I would feel like I had to go to the altar all the time, or I was into these compulsive rituals of what I thought I was supposed to do as a Christian. I had been baptized also when I was 11. That was something that I did not do because I wanted to do, but the encouragement was there, and I went ahead and did it out of obligation. And then I felt like I had to be perfect. I thought, “Ok I’ve been baptized, I have to be perfect…”

I remember my first conversation with my mother about this, she said, “You know what, sweety, I think you’re just taking this way too far. I don’t think this is what baptism is all about.” It was nice that she connected in that way. On the other hand, I didn’t really get any sense of resolution of the war that was within me.


What happens for me is everything I touch becomes part of my obsessive compulsive pattern. And that includes music. When I was a senior in high school, I was doing very well with piano all along, and I would ritualistically play scales over and over again. And it had to be perfect. And there was a lot of emphasis on scales and technique. But I’d start up the scale, and it wouldn’t be just right, and I’d play it over again, and I had it in my mind I had to play it at least, this would be on a small amount, at least five times, PERFECTLY, in a row. But if one time was wrong, I had to start all over again.


I have had only one time when I actually made a suicidal gesture. That one time I came home and I packed my bags, and I put every pill in the house in this bag. I put a knife in the bag. And, I’m like, okay, I’m just going to find a way to do this. But it was at night, and I said, okay, “I need to call someone.”

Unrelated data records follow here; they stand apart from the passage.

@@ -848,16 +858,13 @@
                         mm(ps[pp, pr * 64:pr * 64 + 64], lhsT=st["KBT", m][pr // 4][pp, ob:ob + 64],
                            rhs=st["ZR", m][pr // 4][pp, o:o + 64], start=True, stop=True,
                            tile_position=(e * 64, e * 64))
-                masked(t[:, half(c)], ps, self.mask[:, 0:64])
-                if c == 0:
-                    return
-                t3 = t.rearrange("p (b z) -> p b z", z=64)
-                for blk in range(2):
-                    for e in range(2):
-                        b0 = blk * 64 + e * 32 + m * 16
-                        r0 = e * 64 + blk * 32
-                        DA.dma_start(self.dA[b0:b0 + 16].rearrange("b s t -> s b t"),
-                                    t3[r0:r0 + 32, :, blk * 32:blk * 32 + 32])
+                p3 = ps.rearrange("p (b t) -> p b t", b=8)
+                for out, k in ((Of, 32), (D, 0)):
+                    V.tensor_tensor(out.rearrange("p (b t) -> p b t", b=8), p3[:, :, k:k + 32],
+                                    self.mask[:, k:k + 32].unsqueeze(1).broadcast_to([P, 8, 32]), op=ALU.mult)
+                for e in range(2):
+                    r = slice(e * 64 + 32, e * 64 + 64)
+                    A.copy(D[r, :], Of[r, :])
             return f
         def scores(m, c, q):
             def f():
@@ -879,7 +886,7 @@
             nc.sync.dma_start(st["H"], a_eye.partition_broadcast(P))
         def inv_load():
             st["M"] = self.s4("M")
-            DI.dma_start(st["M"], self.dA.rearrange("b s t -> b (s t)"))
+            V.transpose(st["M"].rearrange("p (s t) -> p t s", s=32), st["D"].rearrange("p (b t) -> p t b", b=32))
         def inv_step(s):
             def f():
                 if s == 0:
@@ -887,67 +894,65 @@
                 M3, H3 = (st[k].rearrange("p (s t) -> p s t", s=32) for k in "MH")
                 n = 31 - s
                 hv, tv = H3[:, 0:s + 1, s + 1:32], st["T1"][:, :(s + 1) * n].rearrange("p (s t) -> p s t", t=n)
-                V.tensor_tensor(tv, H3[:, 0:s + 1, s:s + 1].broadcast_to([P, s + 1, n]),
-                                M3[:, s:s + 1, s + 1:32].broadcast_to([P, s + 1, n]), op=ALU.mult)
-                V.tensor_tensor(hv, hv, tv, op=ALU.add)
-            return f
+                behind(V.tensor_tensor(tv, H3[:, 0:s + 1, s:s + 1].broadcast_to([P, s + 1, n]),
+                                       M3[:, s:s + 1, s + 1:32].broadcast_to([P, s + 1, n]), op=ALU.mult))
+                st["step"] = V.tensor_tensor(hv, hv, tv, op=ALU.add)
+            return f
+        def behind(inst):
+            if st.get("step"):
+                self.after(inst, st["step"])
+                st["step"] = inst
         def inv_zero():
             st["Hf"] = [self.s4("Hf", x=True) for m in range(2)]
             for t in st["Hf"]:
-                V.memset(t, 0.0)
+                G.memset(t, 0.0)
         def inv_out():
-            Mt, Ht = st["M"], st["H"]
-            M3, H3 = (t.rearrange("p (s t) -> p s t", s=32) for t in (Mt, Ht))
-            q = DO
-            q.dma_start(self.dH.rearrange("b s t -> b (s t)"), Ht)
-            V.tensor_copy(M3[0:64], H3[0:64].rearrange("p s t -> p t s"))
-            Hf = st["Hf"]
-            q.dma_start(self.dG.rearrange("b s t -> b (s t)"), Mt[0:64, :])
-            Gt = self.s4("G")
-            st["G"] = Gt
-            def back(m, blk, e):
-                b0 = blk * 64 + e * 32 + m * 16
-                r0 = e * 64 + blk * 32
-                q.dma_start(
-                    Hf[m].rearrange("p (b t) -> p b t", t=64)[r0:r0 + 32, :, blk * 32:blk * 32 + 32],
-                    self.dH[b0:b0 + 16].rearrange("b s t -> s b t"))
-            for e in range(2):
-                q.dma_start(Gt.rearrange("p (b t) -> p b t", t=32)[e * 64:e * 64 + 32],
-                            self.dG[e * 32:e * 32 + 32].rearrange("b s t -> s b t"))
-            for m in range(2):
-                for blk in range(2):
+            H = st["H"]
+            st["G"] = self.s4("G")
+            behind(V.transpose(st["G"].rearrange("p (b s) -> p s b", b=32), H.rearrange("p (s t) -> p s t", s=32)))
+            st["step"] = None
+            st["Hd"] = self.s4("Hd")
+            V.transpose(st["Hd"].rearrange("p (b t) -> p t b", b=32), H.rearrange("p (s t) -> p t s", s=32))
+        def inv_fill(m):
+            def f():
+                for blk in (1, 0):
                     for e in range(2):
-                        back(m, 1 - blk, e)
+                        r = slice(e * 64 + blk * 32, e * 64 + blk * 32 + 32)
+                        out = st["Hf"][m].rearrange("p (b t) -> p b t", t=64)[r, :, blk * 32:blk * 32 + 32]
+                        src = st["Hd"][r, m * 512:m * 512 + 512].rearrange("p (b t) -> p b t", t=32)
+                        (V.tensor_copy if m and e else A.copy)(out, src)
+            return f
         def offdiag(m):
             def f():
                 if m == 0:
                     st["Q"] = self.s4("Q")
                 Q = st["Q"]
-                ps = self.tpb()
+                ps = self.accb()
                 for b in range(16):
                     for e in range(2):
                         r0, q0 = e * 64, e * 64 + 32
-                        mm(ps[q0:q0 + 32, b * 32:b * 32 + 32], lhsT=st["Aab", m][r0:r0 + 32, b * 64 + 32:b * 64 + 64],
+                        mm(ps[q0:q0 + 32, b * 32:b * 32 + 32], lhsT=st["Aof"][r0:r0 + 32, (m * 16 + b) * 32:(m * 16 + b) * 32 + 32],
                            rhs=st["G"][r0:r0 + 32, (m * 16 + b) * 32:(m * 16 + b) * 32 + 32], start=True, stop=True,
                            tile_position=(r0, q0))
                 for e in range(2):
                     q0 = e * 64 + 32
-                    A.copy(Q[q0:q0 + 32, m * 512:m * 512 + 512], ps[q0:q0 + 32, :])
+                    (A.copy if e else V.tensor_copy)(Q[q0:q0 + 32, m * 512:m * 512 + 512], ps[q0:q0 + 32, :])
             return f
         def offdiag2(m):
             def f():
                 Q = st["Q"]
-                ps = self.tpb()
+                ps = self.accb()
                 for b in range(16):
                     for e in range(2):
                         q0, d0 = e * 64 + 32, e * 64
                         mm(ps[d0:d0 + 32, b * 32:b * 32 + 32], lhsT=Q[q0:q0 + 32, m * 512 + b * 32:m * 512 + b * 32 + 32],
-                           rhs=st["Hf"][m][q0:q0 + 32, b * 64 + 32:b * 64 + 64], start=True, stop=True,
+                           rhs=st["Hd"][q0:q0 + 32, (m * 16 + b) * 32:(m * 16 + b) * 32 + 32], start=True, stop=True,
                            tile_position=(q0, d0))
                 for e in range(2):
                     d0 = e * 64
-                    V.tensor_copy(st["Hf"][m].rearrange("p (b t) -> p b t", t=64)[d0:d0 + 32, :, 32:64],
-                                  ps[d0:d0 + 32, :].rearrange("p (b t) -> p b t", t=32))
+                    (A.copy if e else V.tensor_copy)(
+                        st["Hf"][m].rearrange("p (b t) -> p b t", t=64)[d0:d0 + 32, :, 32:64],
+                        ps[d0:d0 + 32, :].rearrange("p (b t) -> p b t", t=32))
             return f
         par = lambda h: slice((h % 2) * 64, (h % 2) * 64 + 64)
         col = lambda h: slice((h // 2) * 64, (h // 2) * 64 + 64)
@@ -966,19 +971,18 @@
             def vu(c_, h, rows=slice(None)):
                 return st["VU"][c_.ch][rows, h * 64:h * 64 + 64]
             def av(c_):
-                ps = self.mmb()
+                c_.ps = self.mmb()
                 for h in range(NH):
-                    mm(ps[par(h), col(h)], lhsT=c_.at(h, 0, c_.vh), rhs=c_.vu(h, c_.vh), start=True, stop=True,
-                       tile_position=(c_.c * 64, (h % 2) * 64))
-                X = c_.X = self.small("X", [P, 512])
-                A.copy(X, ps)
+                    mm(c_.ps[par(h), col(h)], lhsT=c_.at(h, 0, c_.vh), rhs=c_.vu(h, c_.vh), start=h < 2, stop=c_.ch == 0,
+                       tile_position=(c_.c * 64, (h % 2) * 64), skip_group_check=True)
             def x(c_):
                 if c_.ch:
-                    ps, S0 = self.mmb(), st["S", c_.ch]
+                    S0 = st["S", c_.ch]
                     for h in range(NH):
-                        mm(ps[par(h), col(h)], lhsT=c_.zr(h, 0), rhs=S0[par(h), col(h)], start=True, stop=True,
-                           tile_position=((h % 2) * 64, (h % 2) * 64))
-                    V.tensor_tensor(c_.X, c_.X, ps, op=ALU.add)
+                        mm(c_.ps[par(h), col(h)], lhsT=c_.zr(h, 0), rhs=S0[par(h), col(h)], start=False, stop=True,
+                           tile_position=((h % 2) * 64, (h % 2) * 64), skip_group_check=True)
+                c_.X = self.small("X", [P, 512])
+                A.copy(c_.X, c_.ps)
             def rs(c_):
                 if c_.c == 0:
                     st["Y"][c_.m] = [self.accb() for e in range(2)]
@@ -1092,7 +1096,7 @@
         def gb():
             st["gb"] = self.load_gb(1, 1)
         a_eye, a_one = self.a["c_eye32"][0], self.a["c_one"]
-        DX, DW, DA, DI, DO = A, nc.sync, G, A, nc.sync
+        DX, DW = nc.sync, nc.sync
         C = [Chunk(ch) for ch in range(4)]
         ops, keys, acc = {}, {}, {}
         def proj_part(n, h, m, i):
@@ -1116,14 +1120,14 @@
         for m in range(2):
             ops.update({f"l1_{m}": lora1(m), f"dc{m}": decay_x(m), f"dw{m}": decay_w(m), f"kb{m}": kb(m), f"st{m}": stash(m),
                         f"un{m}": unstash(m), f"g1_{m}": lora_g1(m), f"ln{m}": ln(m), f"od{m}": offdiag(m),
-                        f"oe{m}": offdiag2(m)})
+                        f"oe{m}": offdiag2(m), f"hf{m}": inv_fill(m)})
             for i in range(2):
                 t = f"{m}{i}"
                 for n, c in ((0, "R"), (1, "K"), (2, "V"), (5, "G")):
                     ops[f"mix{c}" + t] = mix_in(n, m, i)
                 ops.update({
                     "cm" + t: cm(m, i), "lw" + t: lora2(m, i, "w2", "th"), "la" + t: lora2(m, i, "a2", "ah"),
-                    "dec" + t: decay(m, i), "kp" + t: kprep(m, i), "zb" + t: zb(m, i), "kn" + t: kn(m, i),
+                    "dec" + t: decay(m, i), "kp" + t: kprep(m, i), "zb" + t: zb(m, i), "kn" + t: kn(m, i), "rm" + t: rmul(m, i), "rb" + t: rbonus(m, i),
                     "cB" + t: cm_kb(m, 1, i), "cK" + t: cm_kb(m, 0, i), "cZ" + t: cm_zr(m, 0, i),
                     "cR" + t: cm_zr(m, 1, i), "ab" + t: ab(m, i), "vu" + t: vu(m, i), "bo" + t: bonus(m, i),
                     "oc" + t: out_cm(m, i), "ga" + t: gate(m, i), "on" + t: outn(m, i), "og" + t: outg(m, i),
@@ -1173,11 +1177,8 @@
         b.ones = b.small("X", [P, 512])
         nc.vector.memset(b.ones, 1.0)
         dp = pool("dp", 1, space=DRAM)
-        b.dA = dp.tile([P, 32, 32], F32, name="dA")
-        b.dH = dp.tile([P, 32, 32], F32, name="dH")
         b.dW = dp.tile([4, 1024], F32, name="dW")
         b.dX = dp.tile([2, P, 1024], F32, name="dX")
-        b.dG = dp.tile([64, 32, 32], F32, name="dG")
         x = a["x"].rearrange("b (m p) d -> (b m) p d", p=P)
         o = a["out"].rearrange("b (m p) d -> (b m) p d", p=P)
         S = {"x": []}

The book is called, How I stayed alive when my brain was trying to kill me, by Susan Rose Blauner. This book, I just can’t say enough about. If there’s one thing that comes out of my part in this documentary, and that is that people know about this book… She talks about making a crisis plan of what you’re going to do when you feel this way.


I read some material about the Americans with Disabilities Act, and I read things like “Nobody can accommodate you if you don’t tell them what you need to be accommodating with.” So, a couple jobs ago, I took that to heart and told people in human resources and managers some of what I was dealing with, and I used the OCD label. And it backfired. They did not understand what this meant, and then they would blame everything on that, and they ended up asking me to leave.


I think it is great for people to simply be available. That doesn’t mean that everybody sits around and doesn’t have full time jobs and stuff. But some people feel like they’re not worthy of helping because they don’t have a psychology degree, or they’re not a therapist… I think people in congregations sell themselves short of how much of an impact they are able to have.